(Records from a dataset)

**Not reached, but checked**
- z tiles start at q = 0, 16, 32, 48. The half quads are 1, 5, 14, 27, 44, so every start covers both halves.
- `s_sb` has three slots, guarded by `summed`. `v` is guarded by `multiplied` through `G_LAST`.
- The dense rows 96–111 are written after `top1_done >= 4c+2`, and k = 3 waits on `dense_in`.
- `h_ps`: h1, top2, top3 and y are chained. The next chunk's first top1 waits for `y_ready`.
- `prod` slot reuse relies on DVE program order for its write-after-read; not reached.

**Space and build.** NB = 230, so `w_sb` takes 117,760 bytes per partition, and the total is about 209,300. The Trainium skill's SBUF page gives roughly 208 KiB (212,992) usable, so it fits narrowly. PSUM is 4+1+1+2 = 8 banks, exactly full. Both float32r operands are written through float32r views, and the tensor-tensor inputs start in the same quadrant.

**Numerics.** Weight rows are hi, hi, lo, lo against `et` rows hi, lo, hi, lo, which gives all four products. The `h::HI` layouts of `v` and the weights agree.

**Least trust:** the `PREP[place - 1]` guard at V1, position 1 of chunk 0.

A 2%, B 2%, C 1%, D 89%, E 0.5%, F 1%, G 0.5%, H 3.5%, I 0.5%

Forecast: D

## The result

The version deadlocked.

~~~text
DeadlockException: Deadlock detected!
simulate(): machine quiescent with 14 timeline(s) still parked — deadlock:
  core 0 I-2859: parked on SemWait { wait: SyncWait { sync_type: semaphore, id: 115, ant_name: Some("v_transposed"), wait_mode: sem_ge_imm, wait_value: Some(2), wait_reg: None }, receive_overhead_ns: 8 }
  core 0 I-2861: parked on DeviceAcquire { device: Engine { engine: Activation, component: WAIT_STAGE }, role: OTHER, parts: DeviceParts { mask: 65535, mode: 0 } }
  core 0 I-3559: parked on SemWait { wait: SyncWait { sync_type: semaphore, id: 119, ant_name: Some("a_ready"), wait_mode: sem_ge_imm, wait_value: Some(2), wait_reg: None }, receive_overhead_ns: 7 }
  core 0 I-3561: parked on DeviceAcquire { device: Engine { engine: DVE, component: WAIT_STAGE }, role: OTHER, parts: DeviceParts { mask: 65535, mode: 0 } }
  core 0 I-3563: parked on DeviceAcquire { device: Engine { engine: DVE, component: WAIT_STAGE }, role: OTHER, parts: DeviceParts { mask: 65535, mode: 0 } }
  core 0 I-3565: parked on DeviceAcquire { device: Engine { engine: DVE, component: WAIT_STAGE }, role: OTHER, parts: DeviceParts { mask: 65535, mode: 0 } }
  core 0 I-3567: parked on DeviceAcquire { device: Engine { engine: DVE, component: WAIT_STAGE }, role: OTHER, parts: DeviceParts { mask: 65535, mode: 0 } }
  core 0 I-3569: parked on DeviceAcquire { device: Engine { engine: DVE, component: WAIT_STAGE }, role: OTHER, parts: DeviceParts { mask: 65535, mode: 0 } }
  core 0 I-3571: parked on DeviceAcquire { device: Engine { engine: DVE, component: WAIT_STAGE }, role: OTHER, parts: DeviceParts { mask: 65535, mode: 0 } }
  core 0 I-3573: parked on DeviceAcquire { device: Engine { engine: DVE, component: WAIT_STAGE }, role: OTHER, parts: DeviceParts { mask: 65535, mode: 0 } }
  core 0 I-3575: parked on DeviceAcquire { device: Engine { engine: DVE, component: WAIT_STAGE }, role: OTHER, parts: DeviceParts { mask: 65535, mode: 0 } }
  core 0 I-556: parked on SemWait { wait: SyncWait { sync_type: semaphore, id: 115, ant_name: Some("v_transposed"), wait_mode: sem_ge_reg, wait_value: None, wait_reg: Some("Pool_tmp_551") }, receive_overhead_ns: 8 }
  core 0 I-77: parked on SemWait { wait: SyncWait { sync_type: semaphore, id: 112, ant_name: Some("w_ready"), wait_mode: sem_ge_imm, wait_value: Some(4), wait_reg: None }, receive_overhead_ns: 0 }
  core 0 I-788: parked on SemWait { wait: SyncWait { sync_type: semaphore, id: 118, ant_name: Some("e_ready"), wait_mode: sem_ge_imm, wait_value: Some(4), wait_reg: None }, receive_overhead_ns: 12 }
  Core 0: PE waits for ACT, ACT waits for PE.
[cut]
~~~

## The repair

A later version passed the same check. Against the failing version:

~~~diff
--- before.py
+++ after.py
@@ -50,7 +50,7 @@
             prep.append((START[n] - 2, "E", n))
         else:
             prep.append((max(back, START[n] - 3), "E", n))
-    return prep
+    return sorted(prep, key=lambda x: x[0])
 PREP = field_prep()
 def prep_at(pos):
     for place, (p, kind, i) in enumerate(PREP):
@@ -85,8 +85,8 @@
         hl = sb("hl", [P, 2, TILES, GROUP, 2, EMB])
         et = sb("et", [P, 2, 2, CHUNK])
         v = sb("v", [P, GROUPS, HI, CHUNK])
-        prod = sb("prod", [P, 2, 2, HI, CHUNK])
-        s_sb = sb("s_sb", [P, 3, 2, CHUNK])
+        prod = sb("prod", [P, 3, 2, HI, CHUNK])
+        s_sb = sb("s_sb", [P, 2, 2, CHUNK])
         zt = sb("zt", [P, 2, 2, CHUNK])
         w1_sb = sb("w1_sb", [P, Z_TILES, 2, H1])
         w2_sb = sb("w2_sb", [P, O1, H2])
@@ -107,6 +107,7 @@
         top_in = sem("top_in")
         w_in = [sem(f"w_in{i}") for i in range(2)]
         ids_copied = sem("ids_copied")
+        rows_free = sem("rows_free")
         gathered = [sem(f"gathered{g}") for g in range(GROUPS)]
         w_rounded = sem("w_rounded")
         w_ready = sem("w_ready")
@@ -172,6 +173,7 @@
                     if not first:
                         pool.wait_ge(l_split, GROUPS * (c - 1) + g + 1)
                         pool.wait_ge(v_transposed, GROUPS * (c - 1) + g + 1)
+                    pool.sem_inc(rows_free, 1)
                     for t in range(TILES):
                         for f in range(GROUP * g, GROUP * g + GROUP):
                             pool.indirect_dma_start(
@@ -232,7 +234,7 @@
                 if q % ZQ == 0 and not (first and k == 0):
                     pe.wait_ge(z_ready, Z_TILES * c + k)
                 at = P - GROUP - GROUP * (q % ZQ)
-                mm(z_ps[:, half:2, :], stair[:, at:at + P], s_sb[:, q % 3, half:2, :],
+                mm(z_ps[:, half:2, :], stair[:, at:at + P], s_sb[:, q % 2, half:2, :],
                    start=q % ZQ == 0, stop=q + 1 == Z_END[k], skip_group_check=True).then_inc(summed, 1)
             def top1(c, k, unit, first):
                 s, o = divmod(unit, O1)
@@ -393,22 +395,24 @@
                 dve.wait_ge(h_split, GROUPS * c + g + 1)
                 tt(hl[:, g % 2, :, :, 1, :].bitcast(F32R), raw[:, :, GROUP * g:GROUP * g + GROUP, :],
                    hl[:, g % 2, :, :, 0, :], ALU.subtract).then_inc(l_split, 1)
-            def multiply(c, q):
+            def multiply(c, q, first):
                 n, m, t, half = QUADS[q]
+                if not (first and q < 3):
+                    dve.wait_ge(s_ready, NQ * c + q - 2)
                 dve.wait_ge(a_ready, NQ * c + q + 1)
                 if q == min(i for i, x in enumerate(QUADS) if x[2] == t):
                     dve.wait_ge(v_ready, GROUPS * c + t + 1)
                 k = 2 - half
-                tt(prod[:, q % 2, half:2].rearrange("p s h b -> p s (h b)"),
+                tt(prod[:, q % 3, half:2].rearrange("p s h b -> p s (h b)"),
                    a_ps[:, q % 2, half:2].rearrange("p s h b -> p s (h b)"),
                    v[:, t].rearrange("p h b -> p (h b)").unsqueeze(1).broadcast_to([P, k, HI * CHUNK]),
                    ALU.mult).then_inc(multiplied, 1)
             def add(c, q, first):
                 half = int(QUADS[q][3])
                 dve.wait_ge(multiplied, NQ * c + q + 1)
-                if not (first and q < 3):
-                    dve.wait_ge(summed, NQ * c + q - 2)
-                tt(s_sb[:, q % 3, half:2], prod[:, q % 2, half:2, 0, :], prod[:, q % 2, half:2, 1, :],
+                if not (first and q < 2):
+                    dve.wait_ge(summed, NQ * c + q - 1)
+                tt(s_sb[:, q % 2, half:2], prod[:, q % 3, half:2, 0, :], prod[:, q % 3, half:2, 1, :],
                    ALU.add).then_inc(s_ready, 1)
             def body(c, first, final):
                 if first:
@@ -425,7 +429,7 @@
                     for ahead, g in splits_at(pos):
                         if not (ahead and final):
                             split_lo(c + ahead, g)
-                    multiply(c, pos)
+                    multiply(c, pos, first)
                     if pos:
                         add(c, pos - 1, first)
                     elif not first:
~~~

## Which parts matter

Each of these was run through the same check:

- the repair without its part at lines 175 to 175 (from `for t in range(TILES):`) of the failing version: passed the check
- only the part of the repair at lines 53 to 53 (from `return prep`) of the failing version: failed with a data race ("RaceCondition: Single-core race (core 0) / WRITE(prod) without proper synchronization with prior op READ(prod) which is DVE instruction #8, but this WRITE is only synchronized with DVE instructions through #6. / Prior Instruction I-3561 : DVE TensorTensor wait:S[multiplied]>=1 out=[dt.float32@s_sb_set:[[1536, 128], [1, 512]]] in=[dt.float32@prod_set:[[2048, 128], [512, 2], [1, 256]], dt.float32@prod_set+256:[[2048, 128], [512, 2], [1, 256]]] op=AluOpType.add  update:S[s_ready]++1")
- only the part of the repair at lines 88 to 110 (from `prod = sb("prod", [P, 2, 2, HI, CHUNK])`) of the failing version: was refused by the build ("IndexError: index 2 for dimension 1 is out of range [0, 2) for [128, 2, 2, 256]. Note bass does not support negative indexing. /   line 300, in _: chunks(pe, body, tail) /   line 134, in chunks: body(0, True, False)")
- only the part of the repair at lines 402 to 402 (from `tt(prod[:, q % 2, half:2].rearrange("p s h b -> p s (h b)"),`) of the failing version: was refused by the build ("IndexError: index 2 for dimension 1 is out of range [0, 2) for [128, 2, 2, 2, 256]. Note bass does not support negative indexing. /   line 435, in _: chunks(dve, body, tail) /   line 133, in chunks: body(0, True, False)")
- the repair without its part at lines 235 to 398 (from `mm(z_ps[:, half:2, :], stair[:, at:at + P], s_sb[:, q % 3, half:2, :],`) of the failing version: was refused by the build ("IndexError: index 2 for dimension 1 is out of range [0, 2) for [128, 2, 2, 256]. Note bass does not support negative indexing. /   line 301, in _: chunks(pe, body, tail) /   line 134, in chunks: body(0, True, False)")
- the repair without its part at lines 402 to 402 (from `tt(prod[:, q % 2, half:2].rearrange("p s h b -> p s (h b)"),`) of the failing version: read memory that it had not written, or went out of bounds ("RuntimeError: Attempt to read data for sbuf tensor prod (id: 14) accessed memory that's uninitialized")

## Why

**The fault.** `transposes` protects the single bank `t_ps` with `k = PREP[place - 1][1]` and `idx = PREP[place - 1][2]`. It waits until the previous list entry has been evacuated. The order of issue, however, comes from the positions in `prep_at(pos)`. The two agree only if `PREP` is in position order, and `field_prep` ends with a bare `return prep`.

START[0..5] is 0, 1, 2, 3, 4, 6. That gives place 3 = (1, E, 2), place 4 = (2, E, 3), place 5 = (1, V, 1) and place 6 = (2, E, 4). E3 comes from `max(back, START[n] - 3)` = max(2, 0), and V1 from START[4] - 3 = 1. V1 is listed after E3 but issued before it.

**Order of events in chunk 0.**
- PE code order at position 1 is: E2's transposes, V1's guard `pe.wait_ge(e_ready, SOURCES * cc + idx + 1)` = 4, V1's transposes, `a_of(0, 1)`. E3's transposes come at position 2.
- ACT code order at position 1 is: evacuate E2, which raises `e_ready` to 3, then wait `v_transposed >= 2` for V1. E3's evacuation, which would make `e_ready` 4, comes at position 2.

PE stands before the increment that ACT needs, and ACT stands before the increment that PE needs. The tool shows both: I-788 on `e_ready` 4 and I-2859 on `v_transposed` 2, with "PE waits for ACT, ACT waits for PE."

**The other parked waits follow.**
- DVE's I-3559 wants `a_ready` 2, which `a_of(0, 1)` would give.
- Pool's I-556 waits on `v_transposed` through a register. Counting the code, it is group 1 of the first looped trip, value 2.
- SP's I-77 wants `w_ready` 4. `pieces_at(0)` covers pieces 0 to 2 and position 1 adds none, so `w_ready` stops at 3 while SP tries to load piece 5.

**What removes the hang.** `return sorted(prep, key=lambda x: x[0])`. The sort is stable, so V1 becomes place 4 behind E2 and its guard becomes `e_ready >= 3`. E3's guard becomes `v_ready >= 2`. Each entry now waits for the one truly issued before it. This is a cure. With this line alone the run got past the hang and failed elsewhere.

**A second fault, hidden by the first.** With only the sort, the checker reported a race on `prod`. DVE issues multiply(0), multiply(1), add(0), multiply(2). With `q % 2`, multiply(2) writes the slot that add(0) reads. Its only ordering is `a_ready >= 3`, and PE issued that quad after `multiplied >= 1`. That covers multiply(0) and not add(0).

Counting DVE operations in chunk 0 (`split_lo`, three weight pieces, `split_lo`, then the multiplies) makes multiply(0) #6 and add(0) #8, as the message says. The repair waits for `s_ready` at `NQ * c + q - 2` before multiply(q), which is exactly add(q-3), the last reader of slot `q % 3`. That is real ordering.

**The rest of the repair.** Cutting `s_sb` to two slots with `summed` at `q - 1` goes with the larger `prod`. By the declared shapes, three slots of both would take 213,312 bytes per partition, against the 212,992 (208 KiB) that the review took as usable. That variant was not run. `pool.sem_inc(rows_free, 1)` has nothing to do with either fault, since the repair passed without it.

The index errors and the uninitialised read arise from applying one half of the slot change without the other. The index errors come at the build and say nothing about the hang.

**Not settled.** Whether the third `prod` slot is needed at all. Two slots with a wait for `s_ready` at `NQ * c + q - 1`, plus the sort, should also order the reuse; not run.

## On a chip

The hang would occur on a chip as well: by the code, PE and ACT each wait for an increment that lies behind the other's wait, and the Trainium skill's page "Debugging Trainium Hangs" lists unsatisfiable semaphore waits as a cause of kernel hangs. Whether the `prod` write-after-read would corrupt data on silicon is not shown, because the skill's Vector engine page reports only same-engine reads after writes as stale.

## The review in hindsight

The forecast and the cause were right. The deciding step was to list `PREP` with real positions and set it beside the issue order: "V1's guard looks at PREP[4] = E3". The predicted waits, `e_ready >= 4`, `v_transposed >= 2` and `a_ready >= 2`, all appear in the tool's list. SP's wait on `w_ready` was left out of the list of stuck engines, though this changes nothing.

#### [Exercise goal]
Gather from the records above every line containing the string "mask".

#### [Result of the exercise]
  core 0 I-2861: parked on DeviceAcquire { device: Engine { engine: Activation, component: WAIT_STAGE }, role: OTHER, parts: DeviceParts { mask: 65535, mode: 0 } }
  core 0 I-3561: parked on DeviceAcquire { device: Engine { engine: DVE, component: WAIT_STAGE }, role: OTHER, parts: DeviceParts { mask: 65535, mode: 0 } }
  core 0 I-3563: parked on DeviceAcquire { device: Engine { engine: DVE, component: WAIT_STAGE }, role: OTHER, parts: DeviceParts { mask: 65535, mode: 0 } }
  core 0 I-3565: parked on DeviceAcquire { device: Engine { engine: DVE, component: WAIT_STAGE }, role: OTHER, parts: DeviceParts { mask: 65535, mode: 0 } }
  core 0 I-3567: parked on DeviceAcquire { device: Engine { engine: DVE, component: WAIT_STAGE }, role: OTHER, parts: DeviceParts { mask: 65535, mode: 0 } }
  core 0 I-3569: parked on DeviceAcquire { device: Engine { engine: DVE, component: WAIT_STAGE }, role: OTHER, parts: DeviceParts { mask: 65535, mode: 0 } }
  core 0 I-3571: parked on DeviceAcquire { device: Engine { engine: DVE, component: WAIT_STAGE }, role: OTHER, parts: DeviceParts { mask: 65535, mode: 0 } }
  core 0 I-3573: parked on DeviceAcquire { device: Engine { engine: DVE, component: WAIT_STAGE }, role: OTHER, parts: DeviceParts { mask: 65535, mode: 0 } }
  core 0 I-3575: parked on DeviceAcquire { device: Engine { engine: DVE, component: WAIT_STAGE }, role: OTHER, parts: DeviceParts { mask: 65535, mode: 0 } }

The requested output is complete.